-------- Material to process

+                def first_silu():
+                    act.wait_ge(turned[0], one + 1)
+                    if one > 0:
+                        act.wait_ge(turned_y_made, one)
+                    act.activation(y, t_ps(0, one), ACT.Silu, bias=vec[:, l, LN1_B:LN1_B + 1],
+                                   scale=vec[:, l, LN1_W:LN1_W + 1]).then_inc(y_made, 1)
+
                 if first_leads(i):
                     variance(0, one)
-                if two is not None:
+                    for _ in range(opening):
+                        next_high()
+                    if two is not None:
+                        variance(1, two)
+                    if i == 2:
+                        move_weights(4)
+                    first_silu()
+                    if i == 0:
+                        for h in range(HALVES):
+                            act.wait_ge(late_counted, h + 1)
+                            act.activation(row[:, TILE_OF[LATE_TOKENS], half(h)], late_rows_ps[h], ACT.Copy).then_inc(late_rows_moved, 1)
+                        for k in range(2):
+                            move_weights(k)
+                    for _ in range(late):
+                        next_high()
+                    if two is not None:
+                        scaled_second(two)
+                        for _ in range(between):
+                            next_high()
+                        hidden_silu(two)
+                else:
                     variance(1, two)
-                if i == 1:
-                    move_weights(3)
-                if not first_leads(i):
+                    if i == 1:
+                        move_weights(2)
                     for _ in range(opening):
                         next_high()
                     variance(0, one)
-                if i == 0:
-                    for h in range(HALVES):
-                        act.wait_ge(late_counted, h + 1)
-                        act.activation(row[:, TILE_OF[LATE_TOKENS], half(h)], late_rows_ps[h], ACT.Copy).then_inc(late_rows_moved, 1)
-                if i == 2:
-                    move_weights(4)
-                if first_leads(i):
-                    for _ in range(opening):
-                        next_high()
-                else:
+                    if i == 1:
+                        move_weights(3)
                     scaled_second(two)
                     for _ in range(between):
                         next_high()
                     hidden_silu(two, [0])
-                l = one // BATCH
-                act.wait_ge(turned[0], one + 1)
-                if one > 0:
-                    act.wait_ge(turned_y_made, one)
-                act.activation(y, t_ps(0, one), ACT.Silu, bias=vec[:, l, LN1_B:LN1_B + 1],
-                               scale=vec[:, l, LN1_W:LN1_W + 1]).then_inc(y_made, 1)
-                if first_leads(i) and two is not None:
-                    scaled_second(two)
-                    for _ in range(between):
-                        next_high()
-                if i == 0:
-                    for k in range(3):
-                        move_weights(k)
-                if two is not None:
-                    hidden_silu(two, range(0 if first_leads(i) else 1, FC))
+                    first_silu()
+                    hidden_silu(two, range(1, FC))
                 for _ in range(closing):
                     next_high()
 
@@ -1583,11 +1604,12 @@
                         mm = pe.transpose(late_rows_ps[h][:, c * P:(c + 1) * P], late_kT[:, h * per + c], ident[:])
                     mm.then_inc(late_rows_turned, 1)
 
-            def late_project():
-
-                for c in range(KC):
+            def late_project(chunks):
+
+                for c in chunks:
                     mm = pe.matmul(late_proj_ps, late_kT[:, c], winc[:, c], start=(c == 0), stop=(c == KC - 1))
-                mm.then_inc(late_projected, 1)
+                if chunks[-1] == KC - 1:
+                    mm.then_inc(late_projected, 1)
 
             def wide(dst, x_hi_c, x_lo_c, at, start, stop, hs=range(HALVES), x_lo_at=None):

----------------

**Work item:**
Take every line from the records above that has the word "chunks" and copy it.

**Your solution:**
+            def late_project(chunks):
+                for c in chunks:
+                if chunks[-1] == KC - 1:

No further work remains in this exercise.